А тут ещё стихия. 1 сентября 1873 года буря, в частности удар молнии, изрядно побила кафедральный собор. У колокольни больше не было верхнего карниза, частично пропали роспись и оконные стёкла. Узнав об этом, Александр Второй 17 апреля 1874 года пожертвовал 900 000 рублей на строительство. Проекты творили Янис Бауманис, Генрих Шель и Роберт Пфлуг; последний добился успеха и в декабре следующего года получил государево одобрение. Николай Чагин, главный архитектор Виленской губернии, победил в конкурсе подрядчиков, и 3 июля 1876 года епископ Рижский и Митавский Серафим заложил первый камень и освятил стройплощадку.
Лет за пять почти управились, но тут царь, уже Александр Третий, раскошелился на дюжину колоколов. Они не вписывались в реализуемый проект — Роберт Пфлуг допроектировал колокольню над входом заместо звонниц в каждом из маленьких куполов. Главный, восьмисотпудовый Александро-Невский, поднимали восемьсот же солдат. Наконец, 28 октября 1884 года все двенадцать зазвонили: собор был освящён.
Большинство предметов убранства выполнили лучшие мастера обеих столиц. Среди знаменитых иконописцев был и более известный как баталист Верещагин; часть перенесли из Петропавловской церкви в знак преемственности. Общая стоймость составила около полумиллиона рублей. Богослужения проводились на церковно-славянском, латышском, эстонском и немецком.
Эвакуация 1915‑го разорила и собор. Если иконы ещё оставались в Риге и потом частично вернулись, то колокола отправились в Нижний Новгород, а крупнейший — в близлежащее село Павлово. Все кроме одного пропали для рижского собора навеки. Большинство священнослужителей переселились в Тарту.

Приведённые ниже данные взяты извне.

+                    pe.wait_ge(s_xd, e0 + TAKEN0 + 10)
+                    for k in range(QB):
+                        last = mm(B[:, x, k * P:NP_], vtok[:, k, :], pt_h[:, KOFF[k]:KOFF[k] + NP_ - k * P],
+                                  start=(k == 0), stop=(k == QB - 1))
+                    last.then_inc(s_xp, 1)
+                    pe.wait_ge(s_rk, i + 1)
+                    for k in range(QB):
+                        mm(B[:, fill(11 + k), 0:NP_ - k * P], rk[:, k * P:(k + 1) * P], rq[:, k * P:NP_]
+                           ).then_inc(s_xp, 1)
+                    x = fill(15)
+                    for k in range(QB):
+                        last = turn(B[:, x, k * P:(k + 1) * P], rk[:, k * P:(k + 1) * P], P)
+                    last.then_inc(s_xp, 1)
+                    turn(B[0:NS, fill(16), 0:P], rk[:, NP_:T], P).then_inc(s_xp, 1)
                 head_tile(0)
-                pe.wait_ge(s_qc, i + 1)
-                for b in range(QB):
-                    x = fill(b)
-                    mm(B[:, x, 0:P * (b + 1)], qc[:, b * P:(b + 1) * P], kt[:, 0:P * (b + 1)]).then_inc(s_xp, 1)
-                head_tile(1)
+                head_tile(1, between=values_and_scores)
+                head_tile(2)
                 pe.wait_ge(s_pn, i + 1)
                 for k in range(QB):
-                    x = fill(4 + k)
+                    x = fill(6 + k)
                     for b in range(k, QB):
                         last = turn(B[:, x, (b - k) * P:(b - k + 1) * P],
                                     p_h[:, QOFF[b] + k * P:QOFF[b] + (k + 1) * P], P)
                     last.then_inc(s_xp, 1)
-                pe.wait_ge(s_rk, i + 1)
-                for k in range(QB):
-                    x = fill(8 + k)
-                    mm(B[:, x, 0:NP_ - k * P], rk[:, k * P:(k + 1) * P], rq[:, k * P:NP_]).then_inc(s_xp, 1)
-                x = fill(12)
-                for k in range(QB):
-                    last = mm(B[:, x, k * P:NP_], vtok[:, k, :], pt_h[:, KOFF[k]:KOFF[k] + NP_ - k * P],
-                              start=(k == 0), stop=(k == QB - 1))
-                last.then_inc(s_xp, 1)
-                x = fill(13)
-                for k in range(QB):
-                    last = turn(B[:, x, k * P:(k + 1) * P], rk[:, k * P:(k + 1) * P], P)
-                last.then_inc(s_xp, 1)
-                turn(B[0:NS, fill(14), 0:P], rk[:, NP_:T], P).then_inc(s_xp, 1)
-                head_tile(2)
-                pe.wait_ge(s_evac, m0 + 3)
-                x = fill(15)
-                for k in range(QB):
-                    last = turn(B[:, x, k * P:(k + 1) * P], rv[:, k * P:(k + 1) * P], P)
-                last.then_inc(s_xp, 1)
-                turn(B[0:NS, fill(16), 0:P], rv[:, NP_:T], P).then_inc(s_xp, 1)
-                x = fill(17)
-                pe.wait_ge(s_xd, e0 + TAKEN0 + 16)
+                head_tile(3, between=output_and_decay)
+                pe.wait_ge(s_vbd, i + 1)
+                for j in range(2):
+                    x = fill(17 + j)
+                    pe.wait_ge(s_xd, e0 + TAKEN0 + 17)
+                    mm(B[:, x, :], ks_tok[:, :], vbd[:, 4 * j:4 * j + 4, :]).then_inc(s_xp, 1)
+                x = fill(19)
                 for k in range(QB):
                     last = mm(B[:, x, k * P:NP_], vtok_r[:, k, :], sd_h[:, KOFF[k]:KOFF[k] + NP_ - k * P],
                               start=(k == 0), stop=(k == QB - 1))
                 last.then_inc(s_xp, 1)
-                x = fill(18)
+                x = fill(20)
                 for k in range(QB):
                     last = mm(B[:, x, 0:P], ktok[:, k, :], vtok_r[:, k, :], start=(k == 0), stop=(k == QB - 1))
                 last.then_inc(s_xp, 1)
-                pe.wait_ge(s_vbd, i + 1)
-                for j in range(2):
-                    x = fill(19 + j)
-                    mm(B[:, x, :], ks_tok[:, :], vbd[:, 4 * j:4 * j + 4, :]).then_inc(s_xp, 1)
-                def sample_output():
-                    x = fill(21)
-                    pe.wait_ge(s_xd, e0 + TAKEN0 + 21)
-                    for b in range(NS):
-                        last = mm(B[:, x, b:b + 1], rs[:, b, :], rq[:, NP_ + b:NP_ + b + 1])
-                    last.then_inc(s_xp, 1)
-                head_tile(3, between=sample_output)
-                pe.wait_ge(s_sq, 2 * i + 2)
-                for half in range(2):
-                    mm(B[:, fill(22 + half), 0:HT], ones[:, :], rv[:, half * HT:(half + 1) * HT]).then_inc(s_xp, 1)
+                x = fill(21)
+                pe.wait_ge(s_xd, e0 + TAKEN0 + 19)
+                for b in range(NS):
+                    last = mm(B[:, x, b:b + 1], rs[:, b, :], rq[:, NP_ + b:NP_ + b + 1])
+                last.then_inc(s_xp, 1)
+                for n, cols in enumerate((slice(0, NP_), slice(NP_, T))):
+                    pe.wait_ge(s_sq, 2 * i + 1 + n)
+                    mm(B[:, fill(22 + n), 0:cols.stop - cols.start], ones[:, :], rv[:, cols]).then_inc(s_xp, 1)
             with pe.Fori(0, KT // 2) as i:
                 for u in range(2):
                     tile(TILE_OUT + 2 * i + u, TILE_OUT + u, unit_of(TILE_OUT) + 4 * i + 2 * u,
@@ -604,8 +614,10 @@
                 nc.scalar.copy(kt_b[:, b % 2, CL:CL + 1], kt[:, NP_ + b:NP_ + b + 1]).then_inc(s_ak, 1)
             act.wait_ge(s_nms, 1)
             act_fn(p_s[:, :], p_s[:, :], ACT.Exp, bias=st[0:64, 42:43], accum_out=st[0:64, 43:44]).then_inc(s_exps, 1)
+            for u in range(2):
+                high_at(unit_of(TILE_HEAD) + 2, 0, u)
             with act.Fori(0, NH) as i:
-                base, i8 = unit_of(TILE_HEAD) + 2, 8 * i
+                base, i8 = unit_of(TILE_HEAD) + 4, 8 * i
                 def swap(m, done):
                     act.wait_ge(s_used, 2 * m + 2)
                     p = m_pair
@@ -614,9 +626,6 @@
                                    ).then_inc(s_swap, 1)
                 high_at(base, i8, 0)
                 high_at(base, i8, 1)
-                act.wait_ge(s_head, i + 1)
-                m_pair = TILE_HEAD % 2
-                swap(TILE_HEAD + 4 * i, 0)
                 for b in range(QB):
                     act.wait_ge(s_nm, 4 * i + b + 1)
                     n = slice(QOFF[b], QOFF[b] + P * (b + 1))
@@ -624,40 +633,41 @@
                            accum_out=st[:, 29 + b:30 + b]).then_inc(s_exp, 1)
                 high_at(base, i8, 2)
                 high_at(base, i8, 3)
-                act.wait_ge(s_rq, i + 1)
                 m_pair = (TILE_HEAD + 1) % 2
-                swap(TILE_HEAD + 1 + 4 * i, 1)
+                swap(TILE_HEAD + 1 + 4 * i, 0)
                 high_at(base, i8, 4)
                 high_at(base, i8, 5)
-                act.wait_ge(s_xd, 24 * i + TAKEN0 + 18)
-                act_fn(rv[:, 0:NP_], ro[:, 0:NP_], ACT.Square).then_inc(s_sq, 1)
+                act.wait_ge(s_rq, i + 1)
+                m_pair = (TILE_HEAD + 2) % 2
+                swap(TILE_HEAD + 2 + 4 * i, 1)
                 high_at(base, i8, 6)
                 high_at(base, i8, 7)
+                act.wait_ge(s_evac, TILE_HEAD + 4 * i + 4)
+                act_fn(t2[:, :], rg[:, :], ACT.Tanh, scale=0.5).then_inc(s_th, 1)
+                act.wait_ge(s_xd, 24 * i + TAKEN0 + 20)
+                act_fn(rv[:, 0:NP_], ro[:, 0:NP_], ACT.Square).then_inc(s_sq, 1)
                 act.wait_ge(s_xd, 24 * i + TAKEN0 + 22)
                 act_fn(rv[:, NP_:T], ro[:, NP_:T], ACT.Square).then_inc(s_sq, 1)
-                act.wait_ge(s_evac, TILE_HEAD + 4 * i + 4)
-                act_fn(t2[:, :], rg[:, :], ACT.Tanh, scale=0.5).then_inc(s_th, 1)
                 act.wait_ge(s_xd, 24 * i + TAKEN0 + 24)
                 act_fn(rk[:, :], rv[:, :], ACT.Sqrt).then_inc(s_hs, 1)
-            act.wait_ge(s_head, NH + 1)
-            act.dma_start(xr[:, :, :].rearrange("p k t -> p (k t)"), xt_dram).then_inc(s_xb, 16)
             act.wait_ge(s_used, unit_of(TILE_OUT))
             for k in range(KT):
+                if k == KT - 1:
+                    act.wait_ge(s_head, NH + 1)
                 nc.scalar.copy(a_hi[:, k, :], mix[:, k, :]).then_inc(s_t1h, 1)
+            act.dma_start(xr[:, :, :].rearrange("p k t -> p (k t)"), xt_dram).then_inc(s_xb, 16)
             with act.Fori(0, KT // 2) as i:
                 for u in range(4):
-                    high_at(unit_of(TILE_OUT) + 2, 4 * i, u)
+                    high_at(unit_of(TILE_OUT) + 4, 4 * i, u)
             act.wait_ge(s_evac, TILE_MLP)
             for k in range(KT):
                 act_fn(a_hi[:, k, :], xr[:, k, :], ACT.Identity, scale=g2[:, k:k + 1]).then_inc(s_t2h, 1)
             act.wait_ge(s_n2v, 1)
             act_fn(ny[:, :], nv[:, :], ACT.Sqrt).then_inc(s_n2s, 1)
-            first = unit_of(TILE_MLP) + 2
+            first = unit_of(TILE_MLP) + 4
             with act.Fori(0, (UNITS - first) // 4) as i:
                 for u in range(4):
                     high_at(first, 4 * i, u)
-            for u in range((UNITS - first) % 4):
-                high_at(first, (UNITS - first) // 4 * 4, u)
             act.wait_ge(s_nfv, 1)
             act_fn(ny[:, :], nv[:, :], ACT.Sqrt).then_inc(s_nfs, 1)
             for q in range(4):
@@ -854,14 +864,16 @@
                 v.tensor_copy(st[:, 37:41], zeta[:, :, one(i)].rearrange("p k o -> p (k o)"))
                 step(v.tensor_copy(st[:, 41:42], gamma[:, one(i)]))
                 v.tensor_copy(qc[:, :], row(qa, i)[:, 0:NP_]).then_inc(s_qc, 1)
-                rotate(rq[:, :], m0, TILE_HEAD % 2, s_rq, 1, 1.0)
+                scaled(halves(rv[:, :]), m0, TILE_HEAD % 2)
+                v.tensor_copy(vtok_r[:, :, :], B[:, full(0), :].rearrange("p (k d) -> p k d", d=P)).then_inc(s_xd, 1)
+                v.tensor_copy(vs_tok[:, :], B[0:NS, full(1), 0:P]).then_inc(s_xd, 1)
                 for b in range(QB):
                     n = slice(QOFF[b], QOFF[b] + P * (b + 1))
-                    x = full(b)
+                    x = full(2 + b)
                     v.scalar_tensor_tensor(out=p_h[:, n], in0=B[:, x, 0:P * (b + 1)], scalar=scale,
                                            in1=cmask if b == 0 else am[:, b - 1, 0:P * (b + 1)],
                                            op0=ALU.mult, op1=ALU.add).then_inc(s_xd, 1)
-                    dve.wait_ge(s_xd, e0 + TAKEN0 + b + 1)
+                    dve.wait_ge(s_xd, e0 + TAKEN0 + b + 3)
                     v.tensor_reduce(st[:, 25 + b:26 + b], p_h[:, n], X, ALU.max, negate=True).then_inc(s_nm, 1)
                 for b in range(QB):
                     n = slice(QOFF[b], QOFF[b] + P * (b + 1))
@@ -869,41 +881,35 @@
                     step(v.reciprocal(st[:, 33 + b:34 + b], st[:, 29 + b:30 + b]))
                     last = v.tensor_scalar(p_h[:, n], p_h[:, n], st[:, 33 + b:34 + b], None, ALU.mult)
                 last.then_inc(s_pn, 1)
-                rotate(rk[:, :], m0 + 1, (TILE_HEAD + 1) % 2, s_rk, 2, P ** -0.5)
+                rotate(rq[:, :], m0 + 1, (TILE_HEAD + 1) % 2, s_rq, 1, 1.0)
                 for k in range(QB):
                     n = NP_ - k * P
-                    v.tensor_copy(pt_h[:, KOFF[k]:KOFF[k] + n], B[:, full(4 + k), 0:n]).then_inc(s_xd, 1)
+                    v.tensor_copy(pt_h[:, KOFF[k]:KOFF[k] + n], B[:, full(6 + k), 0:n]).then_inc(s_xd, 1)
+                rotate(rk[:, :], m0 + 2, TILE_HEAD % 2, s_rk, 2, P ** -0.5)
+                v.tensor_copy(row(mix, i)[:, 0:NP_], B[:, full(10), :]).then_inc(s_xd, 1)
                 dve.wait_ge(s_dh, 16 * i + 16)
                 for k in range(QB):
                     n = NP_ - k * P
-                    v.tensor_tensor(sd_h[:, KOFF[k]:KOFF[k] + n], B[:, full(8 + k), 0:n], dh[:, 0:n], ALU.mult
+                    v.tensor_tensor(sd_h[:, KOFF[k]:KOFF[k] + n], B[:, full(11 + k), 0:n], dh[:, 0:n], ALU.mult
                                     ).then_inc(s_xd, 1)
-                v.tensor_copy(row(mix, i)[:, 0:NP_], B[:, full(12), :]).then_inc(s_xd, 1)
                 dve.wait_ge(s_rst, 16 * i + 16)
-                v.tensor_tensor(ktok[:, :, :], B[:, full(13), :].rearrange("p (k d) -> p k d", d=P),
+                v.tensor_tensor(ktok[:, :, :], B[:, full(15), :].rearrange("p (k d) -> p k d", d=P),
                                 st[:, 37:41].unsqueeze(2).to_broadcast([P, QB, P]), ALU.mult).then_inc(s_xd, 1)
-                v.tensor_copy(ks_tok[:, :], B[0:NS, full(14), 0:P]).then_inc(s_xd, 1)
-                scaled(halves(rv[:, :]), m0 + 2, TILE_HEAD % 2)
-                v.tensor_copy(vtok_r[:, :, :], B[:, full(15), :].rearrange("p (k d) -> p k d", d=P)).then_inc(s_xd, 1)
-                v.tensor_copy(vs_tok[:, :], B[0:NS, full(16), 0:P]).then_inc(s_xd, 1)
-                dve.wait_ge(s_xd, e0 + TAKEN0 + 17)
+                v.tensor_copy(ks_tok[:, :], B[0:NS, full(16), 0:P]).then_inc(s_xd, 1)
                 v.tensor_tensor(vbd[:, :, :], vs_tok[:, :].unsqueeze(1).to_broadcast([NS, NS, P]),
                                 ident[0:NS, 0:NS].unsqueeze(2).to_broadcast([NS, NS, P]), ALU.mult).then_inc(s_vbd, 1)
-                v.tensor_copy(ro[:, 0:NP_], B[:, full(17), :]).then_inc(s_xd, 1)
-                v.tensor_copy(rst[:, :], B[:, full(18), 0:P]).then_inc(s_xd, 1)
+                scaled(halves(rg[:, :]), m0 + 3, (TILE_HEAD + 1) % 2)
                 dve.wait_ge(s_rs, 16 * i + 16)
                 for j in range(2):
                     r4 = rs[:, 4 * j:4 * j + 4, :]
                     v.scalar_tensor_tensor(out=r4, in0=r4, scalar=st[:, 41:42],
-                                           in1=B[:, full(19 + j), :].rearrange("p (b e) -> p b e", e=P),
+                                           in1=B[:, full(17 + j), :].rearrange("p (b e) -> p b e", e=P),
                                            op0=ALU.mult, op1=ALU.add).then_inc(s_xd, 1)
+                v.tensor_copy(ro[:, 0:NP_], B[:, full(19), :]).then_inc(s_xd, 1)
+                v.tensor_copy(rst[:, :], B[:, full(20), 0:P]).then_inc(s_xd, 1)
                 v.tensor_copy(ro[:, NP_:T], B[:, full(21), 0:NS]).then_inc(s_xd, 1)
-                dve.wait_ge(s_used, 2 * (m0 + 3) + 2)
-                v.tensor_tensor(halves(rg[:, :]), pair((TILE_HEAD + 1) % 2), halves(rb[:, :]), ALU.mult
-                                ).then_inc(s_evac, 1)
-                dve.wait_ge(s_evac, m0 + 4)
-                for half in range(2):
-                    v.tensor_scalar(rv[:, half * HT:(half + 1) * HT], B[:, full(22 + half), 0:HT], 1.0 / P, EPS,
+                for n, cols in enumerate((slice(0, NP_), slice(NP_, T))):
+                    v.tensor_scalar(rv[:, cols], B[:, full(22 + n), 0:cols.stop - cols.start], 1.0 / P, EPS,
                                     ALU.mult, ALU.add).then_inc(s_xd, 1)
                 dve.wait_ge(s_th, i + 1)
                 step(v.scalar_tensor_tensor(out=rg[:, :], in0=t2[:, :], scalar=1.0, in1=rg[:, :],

В сентябре 1917‑ого немцы, занявшие Ригу, перекроили собор под лютеранскую гарнизонную кирху. И уже 1 января 1919 было совершено последнее богослужение, и бежавший из города пастор через солдат спешно передал ключи православному приходу.
В отличие от потомков, большевики 1919 года отнеслись к собору с почтением. Зодчий Александр Трофимов безвозмездно взялся за руководство восстановлением, и уже в Вербное воскресенье состоялась первая служба. 6 января 1920‑го ремонт завершился, а 28 февраля министр внутренних дел Арведс Бергс приказал опечатать храм: неизвестно, кому он принадлежит, а как построенный на казённые средства, должен быть передан государству. Да и неплохо бы какой‑нибудь храм отдать православным латышам. Словом, не без политики.
Наконец, в марте 1921 года Синод полностью завладел собором. Теперь из языков богослужений оставили только церковно-славянский и латышский. Ситуация ещё была нестабильна, но со временем, особенно с архиепископством Иоанна Поммера, всё сложилось, и прекратились разговоры о сносе или перепрофилировании под национальный пантеон или что‑либо подобное.
Остался собор собором и после бурно пережитой Второй Мировой, зато 5 октября 1963‑го Совет Министров распорядился о закрытии. Поговаривают, что всесоюзный министр культуры Екатерина Фурцева, находясь в здании Совмина через дорогу, была неприятно поражена и сделала соответствующий намёк. Кресты с куполов полетели в металлолом, хотя и были изнутри дервянные.
А ещё в 1958 году Латгипрогорстрой спроектировал планетарий на Домской площади, вместо разрушенных войной зданий. Противники упоминали узость участка и конкуренцию в монументальности не в пользу новостройки. Взамен предлагались как Парк Победы, так и место будущей школы №3. Теперь же нашёлся вполне подходящий купол.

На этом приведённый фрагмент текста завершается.